**** Data in this exercise ****

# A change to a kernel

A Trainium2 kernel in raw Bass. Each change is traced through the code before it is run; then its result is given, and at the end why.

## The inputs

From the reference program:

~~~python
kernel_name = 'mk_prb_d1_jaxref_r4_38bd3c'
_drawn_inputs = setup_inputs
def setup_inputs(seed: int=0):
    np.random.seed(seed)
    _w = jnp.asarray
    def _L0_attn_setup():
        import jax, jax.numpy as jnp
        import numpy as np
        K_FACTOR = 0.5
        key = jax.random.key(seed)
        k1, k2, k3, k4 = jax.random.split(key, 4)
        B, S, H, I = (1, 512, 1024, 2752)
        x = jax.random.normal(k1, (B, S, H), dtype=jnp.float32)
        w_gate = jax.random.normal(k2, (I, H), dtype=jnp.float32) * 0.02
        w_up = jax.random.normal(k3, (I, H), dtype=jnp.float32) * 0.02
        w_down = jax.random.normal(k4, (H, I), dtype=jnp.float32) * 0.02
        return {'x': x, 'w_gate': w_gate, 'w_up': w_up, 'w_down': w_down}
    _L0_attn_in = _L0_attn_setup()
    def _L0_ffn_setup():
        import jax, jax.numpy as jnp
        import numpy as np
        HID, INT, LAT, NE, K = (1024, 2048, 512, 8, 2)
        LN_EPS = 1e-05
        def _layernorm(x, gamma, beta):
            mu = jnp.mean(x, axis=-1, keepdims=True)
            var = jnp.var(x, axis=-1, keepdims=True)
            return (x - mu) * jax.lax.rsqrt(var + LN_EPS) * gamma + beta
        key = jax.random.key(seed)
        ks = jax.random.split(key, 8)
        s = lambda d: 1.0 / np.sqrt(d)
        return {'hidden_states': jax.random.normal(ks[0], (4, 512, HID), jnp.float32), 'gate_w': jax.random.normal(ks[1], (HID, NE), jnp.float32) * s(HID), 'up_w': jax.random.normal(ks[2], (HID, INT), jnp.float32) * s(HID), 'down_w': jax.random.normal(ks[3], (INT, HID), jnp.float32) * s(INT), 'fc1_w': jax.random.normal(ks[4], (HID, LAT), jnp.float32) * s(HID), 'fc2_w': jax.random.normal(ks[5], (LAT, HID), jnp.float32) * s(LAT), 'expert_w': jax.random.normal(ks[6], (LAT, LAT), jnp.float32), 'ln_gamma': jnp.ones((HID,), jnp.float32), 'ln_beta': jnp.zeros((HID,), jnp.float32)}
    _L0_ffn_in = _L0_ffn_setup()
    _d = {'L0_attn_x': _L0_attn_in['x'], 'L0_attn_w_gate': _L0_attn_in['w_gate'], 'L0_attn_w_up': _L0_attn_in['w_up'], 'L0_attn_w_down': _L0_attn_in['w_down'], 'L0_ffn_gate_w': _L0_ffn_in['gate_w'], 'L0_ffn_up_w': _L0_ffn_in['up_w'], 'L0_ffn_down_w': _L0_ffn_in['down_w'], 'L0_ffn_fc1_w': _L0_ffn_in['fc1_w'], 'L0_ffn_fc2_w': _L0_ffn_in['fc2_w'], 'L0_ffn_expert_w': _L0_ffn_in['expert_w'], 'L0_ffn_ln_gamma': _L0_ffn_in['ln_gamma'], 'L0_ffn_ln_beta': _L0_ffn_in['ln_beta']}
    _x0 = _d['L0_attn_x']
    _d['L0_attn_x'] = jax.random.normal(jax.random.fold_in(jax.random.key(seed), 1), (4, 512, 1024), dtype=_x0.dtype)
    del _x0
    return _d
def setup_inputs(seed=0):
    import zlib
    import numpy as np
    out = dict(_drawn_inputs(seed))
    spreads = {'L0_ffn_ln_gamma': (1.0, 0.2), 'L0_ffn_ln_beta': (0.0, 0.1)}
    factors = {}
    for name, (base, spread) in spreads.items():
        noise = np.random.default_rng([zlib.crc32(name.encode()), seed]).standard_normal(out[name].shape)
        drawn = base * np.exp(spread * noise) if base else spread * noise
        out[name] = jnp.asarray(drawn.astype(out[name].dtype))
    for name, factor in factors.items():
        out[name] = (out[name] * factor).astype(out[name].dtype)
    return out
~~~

****

- Work required
Repeat every line of the data precisely.

- Written solution
# A change to a kernel

A Trainium2 kernel in raw Bass. Each change is traced through the code before it is run; then its result is given, and at the end why.

## The inputs

From the reference program:

~~~python
kernel_name = 'mk_prb_d1_jaxref_r4_38bd3c'
_drawn_inputs = setup_inputs
def setup_inputs(seed: int=0):
    np.random.seed(seed)
    _w = jnp.asarray
    def _L0_attn_setup():
        import jax, jax.numpy as jnp
        import numpy as np
        K_FACTOR = 0.5
        key = jax.random.key(seed)
        k1, k2, k3, k4 = jax.random.split(key, 4)
        B, S, H, I = (1, 512, 1024, 2752)
        x = jax.random.normal(k1, (B, S, H), dtype=jnp.float32)
        w_gate = jax.random.normal(k2, (I, H), dtype=jnp.float32) * 0.02
        w_up = jax.random.normal(k3, (I, H), dtype=jnp.float32) * 0.02
        w_down = jax.random.normal(k4, (H, I), dtype=jnp.float32) * 0.02
        return {'x': x, 'w_gate': w_gate, 'w_up': w_up, 'w_down': w_down}
    _L0_attn_in = _L0_attn_setup()
    def _L0_ffn_setup():
        import jax, jax.numpy as jnp
        import numpy as np
        HID, INT, LAT, NE, K = (1024, 2048, 512, 8, 2)
        LN_EPS = 1e-05
        def _layernorm(x, gamma, beta):
            mu = jnp.mean(x, axis=-1, keepdims=True)
            var = jnp.var(x, axis=-1, keepdims=True)
            return (x - mu) * jax.lax.rsqrt(var + LN_EPS) * gamma + beta
        key = jax.random.key(seed)
        ks = jax.random.split(key, 8)
        s = lambda d: 1.0 / np.sqrt(d)
        return {'hidden_states': jax.random.normal(ks[0], (4, 512, HID), jnp.float32), 'gate_w': jax.random.normal(ks[1], (HID, NE), jnp.float32) * s(HID), 'up_w': jax.random.normal(ks[2], (HID, INT), jnp.float32) * s(HID), 'down_w': jax.random.normal(ks[3], (INT, HID), jnp.float32) * s(INT), 'fc1_w': jax.random.normal(ks[4], (HID, LAT), jnp.float32) * s(HID), 'fc2_w': jax.random.normal(ks[5], (LAT, HID), jnp.float32) * s(LAT), 'expert_w': jax.random.normal(ks[6], (LAT, LAT), jnp.float32), 'ln_gamma': jnp.ones((HID,), jnp.float32), 'ln_beta': jnp.zeros((HID,), jnp.float32)}
    _L0_ffn_in = _L0_ffn_setup()
    _d = {'L0_attn_x': _L0_attn_in['x'], 'L0_attn_w_gate': _L0_attn_in['w_gate'], 'L0_attn_w_up': _L0_attn_in['w_up'], 'L0_attn_w_down': _L0_attn_in['w_down'], 'L0_ffn_gate_w': _L0_ffn_in['gate_w'], 'L0_ffn_up_w': _L0_ffn_in['up_w'], 'L0_ffn_down_w': _L0_ffn_in['down_w'], 'L0_ffn_fc1_w': _L0_ffn_in['fc1_w'], 'L0_ffn_fc2_w': _L0_ffn_in['fc2_w'], 'L0_ffn_expert_w': _L0_ffn_in['expert_w'], 'L0_ffn_ln_gamma': _L0_ffn_in['ln_gamma'], 'L0_ffn_ln_beta': _L0_ffn_in['ln_beta']}
    _x0 = _d['L0_attn_x']
    _d['L0_attn_x'] = jax.random.normal(jax.random.fold_in(jax.random.key(seed), 1), (4, 512, 1024), dtype=_x0.dtype)
    del _x0
    return _d
def setup_inputs(seed=0):
    import zlib
    import numpy as np
    out = dict(_drawn_inputs(seed))
    spreads = {'L0_ffn_ln_gamma': (1.0, 0.2), 'L0_ffn_ln_beta': (0.0, 0.1)}
    factors = {}
    for name, (base, spread) in spreads.items():
        noise = np.random.default_rng([zlib.crc32(name.encode()), seed]).standard_normal(out[name].shape)
        drawn = base * np.exp(spread * noise) if base else spread * noise
        out[name] = jnp.asarray(drawn.astype(out[name].dtype))
    for name, factor in factors.items():
        out[name] = (out[name] * factor).astype(out[name].dtype)
    return out
~~~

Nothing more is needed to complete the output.